Provided data.
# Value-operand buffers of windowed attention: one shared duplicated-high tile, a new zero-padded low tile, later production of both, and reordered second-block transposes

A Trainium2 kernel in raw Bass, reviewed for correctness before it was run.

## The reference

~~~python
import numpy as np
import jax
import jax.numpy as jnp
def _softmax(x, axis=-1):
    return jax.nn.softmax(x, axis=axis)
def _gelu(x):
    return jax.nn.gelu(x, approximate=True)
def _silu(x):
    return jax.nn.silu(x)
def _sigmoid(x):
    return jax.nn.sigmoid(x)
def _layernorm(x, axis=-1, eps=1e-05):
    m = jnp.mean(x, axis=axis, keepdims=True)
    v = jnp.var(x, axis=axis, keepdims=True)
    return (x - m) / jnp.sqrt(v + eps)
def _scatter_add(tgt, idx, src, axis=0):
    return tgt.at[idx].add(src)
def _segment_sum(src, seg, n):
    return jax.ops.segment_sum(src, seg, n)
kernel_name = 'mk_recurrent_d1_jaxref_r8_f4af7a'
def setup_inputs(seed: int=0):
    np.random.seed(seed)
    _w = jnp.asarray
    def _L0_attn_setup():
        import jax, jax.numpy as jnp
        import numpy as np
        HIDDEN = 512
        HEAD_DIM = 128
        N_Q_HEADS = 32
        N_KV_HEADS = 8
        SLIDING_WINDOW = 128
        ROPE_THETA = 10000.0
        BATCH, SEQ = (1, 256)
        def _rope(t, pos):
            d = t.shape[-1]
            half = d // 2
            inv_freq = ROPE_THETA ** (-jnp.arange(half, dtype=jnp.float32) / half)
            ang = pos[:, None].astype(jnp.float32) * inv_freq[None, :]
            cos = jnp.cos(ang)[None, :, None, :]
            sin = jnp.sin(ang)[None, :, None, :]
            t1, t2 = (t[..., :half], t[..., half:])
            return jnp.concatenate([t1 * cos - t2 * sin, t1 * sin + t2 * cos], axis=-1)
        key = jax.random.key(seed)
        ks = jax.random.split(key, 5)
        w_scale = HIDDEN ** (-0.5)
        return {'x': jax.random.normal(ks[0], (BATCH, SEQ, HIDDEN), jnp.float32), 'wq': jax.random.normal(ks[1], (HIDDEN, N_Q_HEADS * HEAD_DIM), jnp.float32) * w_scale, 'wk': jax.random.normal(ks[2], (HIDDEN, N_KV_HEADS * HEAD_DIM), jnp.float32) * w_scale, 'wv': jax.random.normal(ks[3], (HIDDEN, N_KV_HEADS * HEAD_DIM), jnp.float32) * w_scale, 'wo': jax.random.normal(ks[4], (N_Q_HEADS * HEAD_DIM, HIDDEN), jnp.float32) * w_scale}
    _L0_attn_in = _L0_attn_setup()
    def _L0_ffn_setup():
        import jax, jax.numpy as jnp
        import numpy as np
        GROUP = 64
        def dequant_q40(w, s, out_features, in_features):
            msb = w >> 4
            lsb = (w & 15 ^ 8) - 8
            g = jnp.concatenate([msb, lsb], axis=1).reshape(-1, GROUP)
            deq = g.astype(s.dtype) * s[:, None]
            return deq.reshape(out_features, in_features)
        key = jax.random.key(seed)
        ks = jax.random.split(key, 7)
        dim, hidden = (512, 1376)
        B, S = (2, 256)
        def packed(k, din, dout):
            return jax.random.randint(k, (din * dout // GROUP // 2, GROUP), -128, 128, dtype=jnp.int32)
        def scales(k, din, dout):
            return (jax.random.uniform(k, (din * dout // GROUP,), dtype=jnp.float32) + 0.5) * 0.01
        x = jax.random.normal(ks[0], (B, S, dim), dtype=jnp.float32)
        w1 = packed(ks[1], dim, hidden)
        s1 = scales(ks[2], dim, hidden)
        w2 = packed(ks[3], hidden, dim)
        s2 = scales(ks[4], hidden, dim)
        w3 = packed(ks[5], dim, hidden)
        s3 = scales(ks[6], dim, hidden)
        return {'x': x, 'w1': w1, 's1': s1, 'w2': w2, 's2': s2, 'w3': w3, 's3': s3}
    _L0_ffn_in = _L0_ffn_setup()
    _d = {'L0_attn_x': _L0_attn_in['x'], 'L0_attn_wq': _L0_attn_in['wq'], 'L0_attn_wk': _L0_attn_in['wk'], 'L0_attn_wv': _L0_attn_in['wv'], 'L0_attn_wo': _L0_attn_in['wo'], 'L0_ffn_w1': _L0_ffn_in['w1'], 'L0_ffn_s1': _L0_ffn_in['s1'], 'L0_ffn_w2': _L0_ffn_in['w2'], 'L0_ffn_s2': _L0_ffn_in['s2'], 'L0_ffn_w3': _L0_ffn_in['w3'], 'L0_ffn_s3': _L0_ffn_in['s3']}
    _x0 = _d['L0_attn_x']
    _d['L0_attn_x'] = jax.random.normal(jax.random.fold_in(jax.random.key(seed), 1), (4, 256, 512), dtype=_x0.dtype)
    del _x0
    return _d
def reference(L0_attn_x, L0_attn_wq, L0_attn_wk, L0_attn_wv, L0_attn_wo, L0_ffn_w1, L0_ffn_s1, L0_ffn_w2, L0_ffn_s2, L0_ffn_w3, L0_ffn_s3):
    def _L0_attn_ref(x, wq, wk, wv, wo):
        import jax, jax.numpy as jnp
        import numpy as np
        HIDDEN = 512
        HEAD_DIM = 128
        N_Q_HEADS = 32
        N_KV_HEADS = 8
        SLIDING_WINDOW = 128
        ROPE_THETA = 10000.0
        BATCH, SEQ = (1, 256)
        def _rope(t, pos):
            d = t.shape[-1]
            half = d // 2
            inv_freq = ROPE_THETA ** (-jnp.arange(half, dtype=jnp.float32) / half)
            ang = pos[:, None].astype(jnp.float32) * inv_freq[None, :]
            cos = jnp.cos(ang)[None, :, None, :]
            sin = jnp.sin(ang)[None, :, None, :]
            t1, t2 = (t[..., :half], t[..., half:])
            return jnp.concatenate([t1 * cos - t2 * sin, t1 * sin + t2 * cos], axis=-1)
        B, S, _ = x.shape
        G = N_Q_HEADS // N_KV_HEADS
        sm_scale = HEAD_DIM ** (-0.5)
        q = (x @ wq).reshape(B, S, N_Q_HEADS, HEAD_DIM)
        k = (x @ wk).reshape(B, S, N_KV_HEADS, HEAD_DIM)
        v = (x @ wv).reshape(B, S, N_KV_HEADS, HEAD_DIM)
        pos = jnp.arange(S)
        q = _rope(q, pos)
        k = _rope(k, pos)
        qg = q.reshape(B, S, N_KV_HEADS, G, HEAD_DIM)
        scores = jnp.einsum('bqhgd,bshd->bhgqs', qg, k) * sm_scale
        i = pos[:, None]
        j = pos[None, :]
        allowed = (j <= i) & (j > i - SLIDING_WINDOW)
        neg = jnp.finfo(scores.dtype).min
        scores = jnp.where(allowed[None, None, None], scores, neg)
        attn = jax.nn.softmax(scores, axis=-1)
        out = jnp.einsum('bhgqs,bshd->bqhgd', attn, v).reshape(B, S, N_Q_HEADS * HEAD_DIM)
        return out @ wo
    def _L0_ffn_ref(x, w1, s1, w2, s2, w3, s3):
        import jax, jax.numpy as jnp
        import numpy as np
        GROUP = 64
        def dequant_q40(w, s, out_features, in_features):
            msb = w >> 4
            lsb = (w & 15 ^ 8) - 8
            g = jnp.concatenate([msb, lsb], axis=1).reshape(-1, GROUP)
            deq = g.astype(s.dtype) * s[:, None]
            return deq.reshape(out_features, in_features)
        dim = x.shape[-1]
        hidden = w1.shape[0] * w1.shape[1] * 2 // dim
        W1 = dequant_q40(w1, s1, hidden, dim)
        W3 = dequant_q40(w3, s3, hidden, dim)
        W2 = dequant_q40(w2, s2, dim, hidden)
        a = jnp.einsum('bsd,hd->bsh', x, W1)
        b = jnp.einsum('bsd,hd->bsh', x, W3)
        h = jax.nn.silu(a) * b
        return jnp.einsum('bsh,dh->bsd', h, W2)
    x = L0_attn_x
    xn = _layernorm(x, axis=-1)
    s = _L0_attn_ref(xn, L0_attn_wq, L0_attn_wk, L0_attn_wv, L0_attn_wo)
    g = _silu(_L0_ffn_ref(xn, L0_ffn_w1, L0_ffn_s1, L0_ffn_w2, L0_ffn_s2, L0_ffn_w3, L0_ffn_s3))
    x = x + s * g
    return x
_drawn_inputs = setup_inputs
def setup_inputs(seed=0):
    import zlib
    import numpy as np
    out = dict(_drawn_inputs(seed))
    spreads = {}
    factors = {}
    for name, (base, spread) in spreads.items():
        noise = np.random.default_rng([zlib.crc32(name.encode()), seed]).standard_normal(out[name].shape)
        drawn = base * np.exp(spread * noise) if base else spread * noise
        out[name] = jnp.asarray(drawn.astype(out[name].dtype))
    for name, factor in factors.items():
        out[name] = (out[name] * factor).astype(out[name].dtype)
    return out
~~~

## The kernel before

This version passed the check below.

==

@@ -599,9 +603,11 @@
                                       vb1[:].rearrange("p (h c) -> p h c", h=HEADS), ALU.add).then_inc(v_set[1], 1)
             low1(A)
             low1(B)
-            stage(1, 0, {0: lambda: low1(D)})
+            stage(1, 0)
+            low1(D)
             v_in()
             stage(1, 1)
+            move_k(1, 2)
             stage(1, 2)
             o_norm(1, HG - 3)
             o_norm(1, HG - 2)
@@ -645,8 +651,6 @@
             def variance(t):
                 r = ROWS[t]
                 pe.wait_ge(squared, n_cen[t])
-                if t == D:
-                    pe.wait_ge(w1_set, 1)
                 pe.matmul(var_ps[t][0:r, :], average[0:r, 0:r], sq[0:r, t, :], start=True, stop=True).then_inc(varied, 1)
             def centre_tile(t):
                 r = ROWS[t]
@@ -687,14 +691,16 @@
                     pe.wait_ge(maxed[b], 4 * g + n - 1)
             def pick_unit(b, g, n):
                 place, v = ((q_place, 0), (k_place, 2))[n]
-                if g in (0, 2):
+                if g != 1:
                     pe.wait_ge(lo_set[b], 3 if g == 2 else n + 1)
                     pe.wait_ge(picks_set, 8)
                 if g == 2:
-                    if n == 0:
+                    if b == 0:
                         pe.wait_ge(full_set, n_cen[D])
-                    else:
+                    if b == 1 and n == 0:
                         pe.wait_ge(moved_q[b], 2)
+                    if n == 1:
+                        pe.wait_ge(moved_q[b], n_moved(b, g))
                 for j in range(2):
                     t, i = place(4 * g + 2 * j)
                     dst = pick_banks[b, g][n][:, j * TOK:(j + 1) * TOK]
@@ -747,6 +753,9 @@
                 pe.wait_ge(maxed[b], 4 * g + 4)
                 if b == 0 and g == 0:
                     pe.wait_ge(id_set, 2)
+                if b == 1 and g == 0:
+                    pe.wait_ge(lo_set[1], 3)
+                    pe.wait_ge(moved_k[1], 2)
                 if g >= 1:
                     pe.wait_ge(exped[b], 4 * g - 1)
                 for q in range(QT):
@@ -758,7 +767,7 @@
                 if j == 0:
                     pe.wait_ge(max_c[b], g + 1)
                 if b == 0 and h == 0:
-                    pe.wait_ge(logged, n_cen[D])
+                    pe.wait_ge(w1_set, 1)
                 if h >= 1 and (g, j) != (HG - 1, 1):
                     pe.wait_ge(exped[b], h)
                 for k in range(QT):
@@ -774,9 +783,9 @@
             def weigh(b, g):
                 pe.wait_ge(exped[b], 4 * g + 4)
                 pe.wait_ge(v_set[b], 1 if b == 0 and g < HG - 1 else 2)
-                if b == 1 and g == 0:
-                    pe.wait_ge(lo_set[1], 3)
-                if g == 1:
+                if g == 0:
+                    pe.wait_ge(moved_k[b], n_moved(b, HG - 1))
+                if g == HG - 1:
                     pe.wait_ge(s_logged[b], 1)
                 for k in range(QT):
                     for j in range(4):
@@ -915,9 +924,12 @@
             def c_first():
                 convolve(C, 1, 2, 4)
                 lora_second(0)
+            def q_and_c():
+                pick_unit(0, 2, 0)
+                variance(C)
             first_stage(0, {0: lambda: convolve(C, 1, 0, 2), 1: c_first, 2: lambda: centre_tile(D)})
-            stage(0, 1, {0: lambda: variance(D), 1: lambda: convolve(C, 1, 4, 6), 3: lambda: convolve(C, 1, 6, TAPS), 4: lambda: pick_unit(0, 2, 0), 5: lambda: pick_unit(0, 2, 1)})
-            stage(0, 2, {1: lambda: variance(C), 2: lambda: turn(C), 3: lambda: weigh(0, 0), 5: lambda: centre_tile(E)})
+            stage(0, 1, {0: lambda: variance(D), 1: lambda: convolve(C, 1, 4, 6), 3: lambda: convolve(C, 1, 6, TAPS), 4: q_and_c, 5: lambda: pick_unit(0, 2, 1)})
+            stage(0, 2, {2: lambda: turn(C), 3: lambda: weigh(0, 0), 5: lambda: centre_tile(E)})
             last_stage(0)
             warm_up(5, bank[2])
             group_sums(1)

Work instructions. Extract the lines of the preceding material that run from the line with "# Value-operand buffers" through the line with "w_scale = HIDDEN ** (-0.5)", inclusive, reproducing them exactly and adding nothing.

Completed exercise.
# Value-operand buffers of windowed attention: one shared duplicated-high tile, a new zero-padded low tile, later production of both, and reordered second-block transposes

A Trainium2 kernel in raw Bass, reviewed for correctness before it was run.

## The reference

~~~python
import numpy as np
import jax
import jax.numpy as jnp
def _softmax(x, axis=-1):
    return jax.nn.softmax(x, axis=axis)
def _gelu(x):
    return jax.nn.gelu(x, approximate=True)
def _silu(x):
    return jax.nn.silu(x)
def _sigmoid(x):
    return jax.nn.sigmoid(x)
def _layernorm(x, axis=-1, eps=1e-05):
    m = jnp.mean(x, axis=axis, keepdims=True)
    v = jnp.var(x, axis=axis, keepdims=True)
    return (x - m) / jnp.sqrt(v + eps)
def _scatter_add(tgt, idx, src, axis=0):
    return tgt.at[idx].add(src)
def _segment_sum(src, seg, n):
    return jax.ops.segment_sum(src, seg, n)
kernel_name = 'mk_recurrent_d1_jaxref_r8_f4af7a'
def setup_inputs(seed: int=0):
    np.random.seed(seed)
    _w = jnp.asarray
    def _L0_attn_setup():
        import jax, jax.numpy as jnp
        import numpy as np
        HIDDEN = 512
        HEAD_DIM = 128
        N_Q_HEADS = 32
        N_KV_HEADS = 8
        SLIDING_WINDOW = 128
        ROPE_THETA = 10000.0
        BATCH, SEQ = (1, 256)
        def _rope(t, pos):
            d = t.shape[-1]
            half = d // 2
            inv_freq = ROPE_THETA ** (-jnp.arange(half, dtype=jnp.float32) / half)
            ang = pos[:, None].astype(jnp.float32) * inv_freq[None, :]
            cos = jnp.cos(ang)[None, :, None, :]
            sin = jnp.sin(ang)[None, :, None, :]
            t1, t2 = (t[..., :half], t[..., half:])
            return jnp.concatenate([t1 * cos - t2 * sin, t1 * sin + t2 * cos], axis=-1)
        key = jax.random.key(seed)
        ks = jax.random.split(key, 5)
        w_scale = HIDDEN ** (-0.5)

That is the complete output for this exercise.